Issues of copyright protection with foreign elements

With the current level of development, the exchange and dissemination of culture between countries is highly necessary. At such times, foreign copyrights are also paid great attention to, in order to protect works and authors as well as promote creative development and attract foreign investment in the fields of authorship and culture. How about Issues of copyright protection with foreign elements?

Who can register a copyright with foreign elements?

According to Article 13 of the Law on Intellectual Property, organizations, and individuals who have copyrighted works include those who directly create the works and copyright owners.

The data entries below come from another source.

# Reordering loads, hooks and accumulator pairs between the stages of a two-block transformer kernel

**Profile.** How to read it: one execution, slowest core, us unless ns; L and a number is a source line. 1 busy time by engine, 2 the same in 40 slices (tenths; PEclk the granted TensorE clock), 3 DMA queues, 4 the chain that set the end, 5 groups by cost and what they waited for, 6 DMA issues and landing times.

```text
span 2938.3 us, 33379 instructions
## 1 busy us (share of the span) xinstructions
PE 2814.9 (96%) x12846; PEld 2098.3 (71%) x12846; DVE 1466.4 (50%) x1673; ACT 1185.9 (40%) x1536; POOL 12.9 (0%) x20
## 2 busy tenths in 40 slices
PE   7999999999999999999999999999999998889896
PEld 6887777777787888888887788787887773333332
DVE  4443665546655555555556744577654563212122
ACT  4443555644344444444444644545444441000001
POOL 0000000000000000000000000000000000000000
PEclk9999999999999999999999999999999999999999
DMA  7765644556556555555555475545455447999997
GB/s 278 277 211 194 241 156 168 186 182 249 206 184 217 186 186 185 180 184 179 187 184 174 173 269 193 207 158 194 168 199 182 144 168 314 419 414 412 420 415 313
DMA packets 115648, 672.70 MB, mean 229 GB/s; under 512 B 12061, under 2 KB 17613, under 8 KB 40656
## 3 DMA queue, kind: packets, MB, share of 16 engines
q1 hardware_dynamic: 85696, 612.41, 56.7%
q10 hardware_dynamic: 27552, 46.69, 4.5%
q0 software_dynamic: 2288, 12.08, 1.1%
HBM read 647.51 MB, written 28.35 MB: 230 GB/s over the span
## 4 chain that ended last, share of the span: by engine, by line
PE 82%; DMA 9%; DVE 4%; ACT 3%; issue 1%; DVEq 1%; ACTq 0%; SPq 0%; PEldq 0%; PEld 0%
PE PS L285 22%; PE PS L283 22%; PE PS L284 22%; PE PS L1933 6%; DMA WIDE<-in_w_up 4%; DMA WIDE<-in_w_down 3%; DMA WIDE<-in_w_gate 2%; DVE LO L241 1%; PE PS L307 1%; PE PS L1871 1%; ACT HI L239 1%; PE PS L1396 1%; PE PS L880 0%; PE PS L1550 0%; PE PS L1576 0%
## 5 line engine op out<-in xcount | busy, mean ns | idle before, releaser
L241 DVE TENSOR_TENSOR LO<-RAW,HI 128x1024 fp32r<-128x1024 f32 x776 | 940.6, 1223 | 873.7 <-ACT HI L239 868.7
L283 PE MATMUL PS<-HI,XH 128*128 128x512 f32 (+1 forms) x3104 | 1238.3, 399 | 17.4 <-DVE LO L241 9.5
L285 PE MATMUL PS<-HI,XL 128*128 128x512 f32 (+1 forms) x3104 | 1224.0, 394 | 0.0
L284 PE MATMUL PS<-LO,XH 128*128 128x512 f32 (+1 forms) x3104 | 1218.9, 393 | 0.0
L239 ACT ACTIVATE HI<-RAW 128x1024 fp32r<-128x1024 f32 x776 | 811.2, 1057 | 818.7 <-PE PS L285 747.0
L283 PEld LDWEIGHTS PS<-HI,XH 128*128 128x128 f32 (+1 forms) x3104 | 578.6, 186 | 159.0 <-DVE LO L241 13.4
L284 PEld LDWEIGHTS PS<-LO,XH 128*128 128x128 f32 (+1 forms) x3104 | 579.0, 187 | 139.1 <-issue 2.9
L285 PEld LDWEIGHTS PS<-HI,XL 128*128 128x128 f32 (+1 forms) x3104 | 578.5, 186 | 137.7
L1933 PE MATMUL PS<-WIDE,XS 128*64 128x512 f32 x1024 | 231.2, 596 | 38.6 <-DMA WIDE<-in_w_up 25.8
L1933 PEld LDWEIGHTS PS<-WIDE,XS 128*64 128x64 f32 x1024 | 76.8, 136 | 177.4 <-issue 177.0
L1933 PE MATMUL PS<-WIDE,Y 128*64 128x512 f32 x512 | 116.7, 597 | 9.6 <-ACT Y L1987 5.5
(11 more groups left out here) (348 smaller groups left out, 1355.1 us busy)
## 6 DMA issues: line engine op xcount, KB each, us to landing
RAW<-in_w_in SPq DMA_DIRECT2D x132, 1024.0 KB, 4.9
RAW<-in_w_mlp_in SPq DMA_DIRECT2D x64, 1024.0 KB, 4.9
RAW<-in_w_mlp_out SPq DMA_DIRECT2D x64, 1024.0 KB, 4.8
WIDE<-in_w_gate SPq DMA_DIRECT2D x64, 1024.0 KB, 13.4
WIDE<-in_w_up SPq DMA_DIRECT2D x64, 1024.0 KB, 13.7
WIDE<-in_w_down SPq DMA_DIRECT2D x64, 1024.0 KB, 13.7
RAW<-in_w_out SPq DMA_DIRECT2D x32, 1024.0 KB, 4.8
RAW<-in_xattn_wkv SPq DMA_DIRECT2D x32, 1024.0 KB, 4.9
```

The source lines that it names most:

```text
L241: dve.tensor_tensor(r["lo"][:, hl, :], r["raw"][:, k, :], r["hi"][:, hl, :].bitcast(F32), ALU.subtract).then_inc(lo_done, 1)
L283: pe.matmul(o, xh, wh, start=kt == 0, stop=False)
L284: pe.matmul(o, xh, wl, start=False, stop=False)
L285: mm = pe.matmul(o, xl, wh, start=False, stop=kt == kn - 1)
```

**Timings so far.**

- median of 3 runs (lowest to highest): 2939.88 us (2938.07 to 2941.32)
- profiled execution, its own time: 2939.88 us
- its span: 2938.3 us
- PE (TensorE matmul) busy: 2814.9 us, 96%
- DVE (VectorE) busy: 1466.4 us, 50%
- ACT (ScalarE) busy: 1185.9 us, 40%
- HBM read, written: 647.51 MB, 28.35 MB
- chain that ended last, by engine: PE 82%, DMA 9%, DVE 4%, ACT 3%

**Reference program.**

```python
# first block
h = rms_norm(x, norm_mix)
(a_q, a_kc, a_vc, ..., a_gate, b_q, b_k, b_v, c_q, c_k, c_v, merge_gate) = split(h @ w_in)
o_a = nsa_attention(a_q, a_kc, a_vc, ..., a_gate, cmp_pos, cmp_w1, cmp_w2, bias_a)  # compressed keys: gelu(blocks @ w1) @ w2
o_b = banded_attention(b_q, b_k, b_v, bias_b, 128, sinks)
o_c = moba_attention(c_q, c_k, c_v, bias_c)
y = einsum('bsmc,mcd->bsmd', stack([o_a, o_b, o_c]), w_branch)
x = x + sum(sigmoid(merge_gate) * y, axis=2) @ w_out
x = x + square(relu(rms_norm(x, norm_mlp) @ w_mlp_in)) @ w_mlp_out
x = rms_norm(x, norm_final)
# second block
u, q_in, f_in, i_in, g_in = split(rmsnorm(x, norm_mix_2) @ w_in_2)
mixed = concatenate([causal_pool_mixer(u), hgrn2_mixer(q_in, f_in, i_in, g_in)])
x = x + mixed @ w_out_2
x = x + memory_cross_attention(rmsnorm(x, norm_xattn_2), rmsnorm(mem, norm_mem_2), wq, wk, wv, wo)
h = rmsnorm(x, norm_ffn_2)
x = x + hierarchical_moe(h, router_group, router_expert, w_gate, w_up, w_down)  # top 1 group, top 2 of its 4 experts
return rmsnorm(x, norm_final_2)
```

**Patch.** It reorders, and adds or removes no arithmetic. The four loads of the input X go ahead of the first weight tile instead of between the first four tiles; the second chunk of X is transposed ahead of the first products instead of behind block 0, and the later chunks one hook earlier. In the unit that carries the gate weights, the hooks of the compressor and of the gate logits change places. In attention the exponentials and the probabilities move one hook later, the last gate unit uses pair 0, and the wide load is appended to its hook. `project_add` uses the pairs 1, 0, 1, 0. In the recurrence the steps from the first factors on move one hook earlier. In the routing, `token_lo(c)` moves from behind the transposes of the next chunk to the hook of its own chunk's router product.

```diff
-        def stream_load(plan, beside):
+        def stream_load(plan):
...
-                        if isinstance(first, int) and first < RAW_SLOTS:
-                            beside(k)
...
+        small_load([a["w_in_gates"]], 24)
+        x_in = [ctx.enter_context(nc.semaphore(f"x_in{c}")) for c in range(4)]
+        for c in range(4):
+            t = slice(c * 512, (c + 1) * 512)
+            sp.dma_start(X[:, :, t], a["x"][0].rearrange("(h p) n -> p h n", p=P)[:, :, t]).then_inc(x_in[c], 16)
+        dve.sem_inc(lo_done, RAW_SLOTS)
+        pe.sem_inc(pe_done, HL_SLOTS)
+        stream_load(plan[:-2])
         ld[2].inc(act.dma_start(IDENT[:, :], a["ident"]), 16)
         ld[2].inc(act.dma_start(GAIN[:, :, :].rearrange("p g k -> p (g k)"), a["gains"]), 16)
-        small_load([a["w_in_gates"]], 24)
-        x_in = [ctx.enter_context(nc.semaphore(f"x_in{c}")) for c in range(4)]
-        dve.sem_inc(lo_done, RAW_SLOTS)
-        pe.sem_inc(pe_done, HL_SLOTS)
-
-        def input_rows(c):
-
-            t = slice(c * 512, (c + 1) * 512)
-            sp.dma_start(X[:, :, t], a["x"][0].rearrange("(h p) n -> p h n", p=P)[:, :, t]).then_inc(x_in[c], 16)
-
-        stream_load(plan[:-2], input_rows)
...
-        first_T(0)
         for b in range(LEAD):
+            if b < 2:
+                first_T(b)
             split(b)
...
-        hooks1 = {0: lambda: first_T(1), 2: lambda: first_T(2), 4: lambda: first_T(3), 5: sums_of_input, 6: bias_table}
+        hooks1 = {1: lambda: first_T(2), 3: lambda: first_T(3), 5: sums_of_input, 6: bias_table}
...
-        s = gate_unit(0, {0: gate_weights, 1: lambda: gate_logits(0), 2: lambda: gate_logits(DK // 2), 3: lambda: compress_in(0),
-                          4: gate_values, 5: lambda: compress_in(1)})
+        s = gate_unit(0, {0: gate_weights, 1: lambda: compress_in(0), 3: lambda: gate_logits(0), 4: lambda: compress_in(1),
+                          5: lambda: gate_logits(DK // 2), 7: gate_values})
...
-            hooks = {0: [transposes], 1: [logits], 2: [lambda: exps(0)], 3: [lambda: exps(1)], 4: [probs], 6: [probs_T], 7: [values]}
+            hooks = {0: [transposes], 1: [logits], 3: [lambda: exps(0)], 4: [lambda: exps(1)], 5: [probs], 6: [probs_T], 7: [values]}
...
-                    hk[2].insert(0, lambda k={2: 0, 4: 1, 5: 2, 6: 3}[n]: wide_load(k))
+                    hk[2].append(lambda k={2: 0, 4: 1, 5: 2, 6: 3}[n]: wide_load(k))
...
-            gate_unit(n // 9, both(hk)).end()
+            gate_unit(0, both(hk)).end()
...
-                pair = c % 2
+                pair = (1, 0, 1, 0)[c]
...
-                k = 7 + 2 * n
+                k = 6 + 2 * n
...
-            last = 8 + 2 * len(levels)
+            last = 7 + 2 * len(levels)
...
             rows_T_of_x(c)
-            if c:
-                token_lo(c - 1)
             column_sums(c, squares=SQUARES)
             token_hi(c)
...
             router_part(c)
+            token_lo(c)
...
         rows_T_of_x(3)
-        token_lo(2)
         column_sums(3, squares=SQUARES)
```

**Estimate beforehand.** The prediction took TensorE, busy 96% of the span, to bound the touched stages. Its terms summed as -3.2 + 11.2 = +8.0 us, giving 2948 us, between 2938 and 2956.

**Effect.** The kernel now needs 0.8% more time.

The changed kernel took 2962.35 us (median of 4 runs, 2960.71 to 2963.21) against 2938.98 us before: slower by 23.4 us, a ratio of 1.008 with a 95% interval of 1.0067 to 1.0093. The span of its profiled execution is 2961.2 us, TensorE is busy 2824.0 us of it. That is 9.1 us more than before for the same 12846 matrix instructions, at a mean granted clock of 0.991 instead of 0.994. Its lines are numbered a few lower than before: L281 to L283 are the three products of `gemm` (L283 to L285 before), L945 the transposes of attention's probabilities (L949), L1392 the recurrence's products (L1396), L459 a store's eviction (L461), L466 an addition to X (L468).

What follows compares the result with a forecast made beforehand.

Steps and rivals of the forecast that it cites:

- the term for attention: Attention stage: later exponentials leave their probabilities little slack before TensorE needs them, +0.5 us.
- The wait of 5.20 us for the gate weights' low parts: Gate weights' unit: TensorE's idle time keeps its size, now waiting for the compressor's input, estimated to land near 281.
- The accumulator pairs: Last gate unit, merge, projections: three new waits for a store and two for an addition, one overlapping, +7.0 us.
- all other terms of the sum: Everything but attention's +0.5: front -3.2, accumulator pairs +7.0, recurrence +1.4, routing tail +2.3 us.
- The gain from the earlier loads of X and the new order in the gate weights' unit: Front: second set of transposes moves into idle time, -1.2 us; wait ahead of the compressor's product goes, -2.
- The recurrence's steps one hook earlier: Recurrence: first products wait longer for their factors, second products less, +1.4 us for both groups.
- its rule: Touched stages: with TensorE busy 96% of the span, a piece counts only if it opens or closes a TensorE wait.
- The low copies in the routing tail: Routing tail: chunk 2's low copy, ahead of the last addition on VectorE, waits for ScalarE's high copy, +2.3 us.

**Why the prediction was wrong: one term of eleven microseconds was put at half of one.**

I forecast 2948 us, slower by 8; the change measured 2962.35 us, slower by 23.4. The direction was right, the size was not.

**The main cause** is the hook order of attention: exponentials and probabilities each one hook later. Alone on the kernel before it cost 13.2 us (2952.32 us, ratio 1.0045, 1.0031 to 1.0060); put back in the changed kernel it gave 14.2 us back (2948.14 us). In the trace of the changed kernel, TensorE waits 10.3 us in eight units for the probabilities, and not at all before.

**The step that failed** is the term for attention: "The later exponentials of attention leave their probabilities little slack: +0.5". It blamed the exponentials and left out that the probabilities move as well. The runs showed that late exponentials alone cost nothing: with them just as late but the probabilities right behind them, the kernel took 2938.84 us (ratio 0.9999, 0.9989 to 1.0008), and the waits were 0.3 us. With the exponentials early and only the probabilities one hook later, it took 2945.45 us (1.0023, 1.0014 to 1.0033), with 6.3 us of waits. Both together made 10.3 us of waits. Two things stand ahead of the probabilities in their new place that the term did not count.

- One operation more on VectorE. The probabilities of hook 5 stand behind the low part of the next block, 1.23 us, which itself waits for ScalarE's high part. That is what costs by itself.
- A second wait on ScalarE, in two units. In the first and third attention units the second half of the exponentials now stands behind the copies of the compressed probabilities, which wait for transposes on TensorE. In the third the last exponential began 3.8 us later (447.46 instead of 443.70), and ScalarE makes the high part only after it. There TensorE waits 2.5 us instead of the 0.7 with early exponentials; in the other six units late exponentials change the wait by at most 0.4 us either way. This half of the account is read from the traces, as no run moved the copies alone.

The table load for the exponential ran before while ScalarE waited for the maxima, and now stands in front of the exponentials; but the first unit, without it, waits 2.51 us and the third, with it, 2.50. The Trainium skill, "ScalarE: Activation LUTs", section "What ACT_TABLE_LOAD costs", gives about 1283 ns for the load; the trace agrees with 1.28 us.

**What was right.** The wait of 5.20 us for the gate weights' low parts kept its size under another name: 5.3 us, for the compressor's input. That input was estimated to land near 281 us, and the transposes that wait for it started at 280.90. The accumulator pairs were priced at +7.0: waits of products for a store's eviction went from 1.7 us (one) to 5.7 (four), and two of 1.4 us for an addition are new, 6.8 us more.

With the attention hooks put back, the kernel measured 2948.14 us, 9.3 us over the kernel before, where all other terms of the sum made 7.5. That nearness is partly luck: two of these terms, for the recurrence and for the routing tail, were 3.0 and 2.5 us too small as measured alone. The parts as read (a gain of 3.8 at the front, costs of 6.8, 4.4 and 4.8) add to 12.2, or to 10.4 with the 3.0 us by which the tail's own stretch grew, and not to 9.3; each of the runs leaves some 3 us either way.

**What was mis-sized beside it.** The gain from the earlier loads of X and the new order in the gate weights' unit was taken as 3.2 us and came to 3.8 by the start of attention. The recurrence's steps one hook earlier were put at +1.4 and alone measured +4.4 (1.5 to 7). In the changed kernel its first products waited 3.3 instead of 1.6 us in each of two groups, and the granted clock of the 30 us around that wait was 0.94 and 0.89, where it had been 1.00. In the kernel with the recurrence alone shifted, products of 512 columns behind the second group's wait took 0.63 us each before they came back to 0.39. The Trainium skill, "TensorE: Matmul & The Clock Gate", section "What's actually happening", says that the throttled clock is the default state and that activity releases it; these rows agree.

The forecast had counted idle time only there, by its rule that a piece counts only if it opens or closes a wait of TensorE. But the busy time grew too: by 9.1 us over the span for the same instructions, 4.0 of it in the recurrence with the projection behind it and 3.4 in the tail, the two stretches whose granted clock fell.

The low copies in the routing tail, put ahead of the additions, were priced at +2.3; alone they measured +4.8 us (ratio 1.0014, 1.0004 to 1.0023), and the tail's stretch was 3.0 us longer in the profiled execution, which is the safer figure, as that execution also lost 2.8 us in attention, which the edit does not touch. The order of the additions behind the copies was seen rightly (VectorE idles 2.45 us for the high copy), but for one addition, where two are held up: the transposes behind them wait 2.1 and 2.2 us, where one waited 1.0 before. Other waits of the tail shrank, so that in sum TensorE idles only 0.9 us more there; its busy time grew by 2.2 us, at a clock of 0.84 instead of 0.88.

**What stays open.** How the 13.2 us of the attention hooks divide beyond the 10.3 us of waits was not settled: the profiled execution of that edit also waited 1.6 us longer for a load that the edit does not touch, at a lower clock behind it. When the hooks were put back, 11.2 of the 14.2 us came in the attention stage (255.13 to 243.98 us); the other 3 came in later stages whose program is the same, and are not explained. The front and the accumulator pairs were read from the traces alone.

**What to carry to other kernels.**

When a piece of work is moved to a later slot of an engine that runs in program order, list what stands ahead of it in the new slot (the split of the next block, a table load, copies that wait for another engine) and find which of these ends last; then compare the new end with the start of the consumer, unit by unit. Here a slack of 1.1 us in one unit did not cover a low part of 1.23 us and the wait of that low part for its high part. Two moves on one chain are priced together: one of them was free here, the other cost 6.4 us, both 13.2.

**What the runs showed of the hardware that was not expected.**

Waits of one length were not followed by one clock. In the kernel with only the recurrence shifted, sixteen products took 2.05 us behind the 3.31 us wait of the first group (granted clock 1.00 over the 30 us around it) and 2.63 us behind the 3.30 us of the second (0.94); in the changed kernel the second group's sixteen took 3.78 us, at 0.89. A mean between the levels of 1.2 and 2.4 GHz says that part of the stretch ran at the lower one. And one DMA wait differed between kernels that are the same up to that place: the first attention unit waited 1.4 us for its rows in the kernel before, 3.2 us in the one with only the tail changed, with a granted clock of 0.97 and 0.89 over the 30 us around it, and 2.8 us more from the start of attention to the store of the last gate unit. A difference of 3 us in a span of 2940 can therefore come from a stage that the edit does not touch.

Specifically, authors and copyright owners include:

– Vietnamese organizations and individuals;

– Foreign organizations and individuals whose works are first published in Vietnam and have not been published in any other country or are published simultaneously in Vietnam within 30 days from the date the works are first published in another country;

– Foreign organizations and individuals whose works are protected in Vietnam under international copyright treaties to which the Socialist Republic of Vietnam is a party.

Therefore, according to the above regulations, copyright with foreign elements can be understood as foreign organizations and individuals whose works were first published in Vietnam and foreign organizations and individuals whose works are protected in Vietnam under international copyright treaties.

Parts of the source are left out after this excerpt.